Rear (North) Elevation
The rear elevation presents three gables, all with moulded bargeboards. The left gable has a pair of small 2/2 sashes — all windows here are flat-headed — set to the right side on both floors, and is abutted at ground floor left by the south gable of a single-storey outbuilding enclosing the east side of the small rear yard. The central gable projects slightly forward from those to either side; it has a small 2/1 sash window at ground floor and a large semicircular-headed 4/8 spoke-headed sash window with leaded and coloured glass at first floor. The right gable is blank and is abutted at ground floor by a one-and-a-half-storey return whose roof and walls are detailed to match the main block. The left cheek of the return, facing the yard, has a plain half door and a 2/2 sash window. The end north gable of the return has a 2/2 sash window to each floor, the ground floor one set to the right. The right elevation of the return is flush with the west front of the main house and has a single segmental-headed sash window with hood and foliated stops, positioned between ground and upper floors.
Outbuildings and Garden
The small rear yard is enclosed by an L-shaped single-storey outbuilding with a pitched natural slate roof and rendered and painted walls. Its left east face is flush with the east elevation of the main house. It has two modern timber windows and a modern door. The base of the L faces north and has a metal-framed window. The right cheek and right gable are blank. The yard-facing south wall has two tongue-and-groove sheeted doors and a 2/2 sash window.
The front garden is medium sized, lawned to the south and east, and enclosed on all sides by stone walling. It is maturely planted with shrubs and trees, with paths around the house and two large Grecian stone urns. In the northeast corner of the garden stands a small timber garden house: an octagonal structure on a solid rounded base with a pitched hexagonal felt roof. Seven of its faces each have two-by-two paned windows with margin panes and six-paned mouth-organ transoms; the remaining face, to the northwest, is open and forms the doorway. Internally it has a timber bench running around seven sides. Just northwest of the house is an underground air raid shelter dating from the Second World War, which was not inspected. To the rear northwest there is a large, much-altered farmyard of no architectural interest, and to the northeast there is a modern open-air swimming pool.
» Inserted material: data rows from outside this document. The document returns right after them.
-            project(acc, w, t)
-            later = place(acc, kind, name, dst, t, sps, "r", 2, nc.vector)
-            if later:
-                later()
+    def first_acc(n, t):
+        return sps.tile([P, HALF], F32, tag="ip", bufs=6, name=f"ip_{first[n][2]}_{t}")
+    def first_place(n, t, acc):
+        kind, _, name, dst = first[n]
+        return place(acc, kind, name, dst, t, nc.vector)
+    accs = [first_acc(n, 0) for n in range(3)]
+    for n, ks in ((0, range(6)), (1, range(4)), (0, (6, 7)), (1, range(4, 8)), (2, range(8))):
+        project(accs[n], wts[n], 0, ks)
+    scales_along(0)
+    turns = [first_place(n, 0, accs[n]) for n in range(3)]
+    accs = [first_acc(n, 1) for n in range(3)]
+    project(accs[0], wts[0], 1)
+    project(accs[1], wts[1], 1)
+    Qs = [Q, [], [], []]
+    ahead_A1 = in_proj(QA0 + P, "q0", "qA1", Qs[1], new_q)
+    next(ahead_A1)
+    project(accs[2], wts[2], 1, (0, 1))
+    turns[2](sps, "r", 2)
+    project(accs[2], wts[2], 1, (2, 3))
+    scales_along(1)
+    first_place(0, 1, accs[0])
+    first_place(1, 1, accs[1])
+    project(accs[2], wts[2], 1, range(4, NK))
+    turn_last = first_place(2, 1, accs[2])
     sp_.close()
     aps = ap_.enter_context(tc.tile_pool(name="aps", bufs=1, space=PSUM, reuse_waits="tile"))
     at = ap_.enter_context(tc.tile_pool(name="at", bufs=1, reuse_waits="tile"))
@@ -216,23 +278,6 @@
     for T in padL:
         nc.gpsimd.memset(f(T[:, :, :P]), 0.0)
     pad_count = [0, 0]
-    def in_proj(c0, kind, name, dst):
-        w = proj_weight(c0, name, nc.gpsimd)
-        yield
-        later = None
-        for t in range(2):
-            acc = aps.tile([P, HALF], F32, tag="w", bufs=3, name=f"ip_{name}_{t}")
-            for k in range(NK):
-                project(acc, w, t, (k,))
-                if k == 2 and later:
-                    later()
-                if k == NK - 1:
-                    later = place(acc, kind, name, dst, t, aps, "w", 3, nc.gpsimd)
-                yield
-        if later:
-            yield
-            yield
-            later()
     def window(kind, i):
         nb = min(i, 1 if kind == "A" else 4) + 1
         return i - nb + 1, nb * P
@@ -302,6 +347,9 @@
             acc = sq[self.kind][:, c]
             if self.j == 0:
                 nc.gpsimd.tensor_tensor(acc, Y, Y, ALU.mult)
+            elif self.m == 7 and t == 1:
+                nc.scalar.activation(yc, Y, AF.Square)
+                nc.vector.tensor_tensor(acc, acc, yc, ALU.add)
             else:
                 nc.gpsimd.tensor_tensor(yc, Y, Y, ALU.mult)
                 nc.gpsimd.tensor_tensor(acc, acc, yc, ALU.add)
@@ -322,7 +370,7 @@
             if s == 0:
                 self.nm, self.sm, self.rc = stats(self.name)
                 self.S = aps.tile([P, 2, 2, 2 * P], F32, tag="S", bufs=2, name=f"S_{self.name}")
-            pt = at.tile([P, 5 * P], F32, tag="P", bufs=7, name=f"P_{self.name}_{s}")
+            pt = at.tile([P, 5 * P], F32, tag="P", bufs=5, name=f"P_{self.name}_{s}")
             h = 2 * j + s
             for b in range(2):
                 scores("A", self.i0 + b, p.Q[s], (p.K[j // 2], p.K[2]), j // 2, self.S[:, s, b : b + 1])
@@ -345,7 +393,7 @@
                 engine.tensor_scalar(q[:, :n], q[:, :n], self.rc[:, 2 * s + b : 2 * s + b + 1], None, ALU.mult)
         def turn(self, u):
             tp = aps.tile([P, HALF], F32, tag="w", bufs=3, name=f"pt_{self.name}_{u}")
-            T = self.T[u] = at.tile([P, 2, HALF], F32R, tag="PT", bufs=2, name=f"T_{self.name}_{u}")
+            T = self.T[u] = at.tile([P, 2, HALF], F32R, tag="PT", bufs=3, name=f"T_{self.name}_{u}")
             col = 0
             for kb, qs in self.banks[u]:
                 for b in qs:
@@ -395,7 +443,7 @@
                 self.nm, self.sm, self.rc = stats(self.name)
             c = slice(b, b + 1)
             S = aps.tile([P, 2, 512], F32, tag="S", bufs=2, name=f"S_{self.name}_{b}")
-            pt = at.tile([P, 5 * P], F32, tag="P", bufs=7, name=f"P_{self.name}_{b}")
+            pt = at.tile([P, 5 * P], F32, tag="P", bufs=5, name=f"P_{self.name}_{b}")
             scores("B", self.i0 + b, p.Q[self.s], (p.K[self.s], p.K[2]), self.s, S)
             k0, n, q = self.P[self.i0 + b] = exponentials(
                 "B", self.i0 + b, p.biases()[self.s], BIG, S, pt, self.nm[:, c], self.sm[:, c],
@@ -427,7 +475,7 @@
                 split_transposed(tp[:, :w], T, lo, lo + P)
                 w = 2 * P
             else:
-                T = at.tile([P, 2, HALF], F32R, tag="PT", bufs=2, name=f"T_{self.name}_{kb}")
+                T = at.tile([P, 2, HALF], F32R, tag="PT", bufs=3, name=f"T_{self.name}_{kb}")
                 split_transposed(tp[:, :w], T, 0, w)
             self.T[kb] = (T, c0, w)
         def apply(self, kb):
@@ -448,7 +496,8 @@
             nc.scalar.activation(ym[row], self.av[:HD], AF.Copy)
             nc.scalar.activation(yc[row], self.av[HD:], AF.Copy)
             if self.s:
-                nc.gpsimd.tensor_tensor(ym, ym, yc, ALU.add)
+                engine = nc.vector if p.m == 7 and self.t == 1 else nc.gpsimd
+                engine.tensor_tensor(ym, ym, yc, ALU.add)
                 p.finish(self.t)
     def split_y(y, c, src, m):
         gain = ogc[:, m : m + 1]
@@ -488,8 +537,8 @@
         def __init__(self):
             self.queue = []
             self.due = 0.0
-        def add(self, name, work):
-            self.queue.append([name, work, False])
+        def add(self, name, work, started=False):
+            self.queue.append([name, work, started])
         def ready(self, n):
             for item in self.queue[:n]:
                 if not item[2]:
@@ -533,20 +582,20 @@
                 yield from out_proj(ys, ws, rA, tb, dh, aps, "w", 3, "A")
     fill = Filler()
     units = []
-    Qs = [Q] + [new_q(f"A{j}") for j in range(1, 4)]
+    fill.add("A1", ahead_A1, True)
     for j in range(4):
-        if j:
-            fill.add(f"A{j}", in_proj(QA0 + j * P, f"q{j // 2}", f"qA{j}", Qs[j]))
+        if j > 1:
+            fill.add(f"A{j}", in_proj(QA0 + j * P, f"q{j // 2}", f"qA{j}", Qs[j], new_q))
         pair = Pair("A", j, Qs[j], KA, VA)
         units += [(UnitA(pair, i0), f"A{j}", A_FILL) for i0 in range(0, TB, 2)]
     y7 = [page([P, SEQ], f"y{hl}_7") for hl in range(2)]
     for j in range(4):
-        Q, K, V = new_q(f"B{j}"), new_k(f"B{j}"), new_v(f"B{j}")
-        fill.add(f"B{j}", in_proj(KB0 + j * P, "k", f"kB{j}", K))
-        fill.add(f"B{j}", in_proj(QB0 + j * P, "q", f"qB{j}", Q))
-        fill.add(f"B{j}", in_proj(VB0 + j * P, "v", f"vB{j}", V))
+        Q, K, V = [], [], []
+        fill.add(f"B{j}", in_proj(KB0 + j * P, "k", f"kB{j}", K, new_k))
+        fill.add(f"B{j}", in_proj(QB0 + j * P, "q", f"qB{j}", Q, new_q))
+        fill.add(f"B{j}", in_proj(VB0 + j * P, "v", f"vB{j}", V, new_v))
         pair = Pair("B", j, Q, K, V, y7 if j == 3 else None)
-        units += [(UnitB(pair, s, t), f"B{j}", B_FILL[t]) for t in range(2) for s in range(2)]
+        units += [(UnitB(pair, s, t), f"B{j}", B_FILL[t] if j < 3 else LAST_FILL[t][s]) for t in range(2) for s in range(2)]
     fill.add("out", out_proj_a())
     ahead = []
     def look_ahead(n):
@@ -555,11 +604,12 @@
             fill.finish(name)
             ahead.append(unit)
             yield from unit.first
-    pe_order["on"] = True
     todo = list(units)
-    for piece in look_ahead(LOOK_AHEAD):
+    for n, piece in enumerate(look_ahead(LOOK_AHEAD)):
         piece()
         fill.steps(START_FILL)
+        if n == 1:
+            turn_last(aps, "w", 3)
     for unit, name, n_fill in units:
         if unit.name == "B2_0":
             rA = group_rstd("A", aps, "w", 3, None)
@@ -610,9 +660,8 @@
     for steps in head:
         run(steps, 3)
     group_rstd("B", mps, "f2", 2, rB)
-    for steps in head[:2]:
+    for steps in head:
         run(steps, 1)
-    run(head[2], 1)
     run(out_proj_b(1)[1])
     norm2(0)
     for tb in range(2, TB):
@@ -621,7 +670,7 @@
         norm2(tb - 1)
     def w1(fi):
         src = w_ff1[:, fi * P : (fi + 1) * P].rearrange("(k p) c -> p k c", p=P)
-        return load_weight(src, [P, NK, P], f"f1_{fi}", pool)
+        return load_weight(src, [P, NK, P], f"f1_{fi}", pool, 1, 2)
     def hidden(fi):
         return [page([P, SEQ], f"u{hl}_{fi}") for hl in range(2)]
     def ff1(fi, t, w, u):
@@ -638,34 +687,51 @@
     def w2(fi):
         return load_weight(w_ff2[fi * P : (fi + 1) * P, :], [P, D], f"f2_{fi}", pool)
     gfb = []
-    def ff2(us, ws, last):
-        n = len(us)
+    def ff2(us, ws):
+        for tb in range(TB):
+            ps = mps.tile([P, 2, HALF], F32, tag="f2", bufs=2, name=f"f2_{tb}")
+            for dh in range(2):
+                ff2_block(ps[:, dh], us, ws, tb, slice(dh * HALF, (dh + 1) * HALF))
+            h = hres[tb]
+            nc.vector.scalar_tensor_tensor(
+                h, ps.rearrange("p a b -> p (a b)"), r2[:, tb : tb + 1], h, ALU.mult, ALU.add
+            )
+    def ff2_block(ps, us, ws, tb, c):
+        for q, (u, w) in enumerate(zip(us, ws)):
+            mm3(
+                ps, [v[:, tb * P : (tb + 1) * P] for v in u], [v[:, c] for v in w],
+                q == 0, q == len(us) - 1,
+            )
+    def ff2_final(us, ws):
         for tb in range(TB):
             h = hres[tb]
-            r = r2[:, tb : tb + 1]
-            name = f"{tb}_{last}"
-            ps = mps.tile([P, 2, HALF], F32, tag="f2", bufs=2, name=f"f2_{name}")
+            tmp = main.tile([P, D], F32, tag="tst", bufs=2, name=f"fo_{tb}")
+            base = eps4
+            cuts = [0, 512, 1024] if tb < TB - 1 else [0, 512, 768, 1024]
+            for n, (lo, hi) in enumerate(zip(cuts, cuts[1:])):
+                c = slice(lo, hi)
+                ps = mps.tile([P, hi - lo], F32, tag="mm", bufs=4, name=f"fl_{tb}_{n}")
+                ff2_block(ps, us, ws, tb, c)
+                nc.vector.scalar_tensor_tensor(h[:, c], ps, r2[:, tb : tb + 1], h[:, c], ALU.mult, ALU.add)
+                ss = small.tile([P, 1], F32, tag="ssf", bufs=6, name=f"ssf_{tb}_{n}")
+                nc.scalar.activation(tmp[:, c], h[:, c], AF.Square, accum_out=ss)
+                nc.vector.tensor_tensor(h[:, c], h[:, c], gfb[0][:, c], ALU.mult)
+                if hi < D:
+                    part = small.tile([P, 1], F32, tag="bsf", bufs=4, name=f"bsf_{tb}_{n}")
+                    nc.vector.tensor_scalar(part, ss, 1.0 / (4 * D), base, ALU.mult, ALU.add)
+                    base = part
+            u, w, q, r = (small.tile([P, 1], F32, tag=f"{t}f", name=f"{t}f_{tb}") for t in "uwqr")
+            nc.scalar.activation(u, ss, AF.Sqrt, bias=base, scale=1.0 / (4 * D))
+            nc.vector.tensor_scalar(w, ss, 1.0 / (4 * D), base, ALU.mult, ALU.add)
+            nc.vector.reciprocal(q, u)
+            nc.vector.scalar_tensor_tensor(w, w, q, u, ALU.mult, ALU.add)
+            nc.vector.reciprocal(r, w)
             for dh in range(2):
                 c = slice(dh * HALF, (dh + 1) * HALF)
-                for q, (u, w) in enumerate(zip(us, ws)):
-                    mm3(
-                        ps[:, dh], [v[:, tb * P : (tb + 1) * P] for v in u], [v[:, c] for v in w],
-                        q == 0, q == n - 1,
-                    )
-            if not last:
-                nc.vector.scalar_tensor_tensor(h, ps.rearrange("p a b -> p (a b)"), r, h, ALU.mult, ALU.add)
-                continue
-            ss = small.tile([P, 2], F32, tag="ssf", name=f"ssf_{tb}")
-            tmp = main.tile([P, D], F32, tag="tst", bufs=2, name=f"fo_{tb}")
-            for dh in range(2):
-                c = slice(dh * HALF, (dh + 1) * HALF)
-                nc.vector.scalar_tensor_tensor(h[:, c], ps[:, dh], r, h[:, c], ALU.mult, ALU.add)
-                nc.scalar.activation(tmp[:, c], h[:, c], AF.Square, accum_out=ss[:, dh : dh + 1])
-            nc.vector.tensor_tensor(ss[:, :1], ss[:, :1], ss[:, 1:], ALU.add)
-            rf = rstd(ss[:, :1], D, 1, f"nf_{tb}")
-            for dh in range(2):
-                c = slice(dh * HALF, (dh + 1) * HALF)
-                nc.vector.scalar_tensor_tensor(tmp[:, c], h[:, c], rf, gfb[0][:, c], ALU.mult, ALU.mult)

The boundary wall to the road on the west is of rock-faced granite blockwork with rusticated copings. A curved gate screen at the west end of the road boundary is detailed in the same manner, and ashlar granite gate piers carry decorative cast-iron gates — one of which is off its hinges — with spiked dog-bars.
Historical Note
The house first appears in the Valuation Revision book for 1900, at which time it was occupied by Susan Warnock. The farmyard does not appear on the 1901–02 Ordnance Survey map but is shown on the 1919 edition.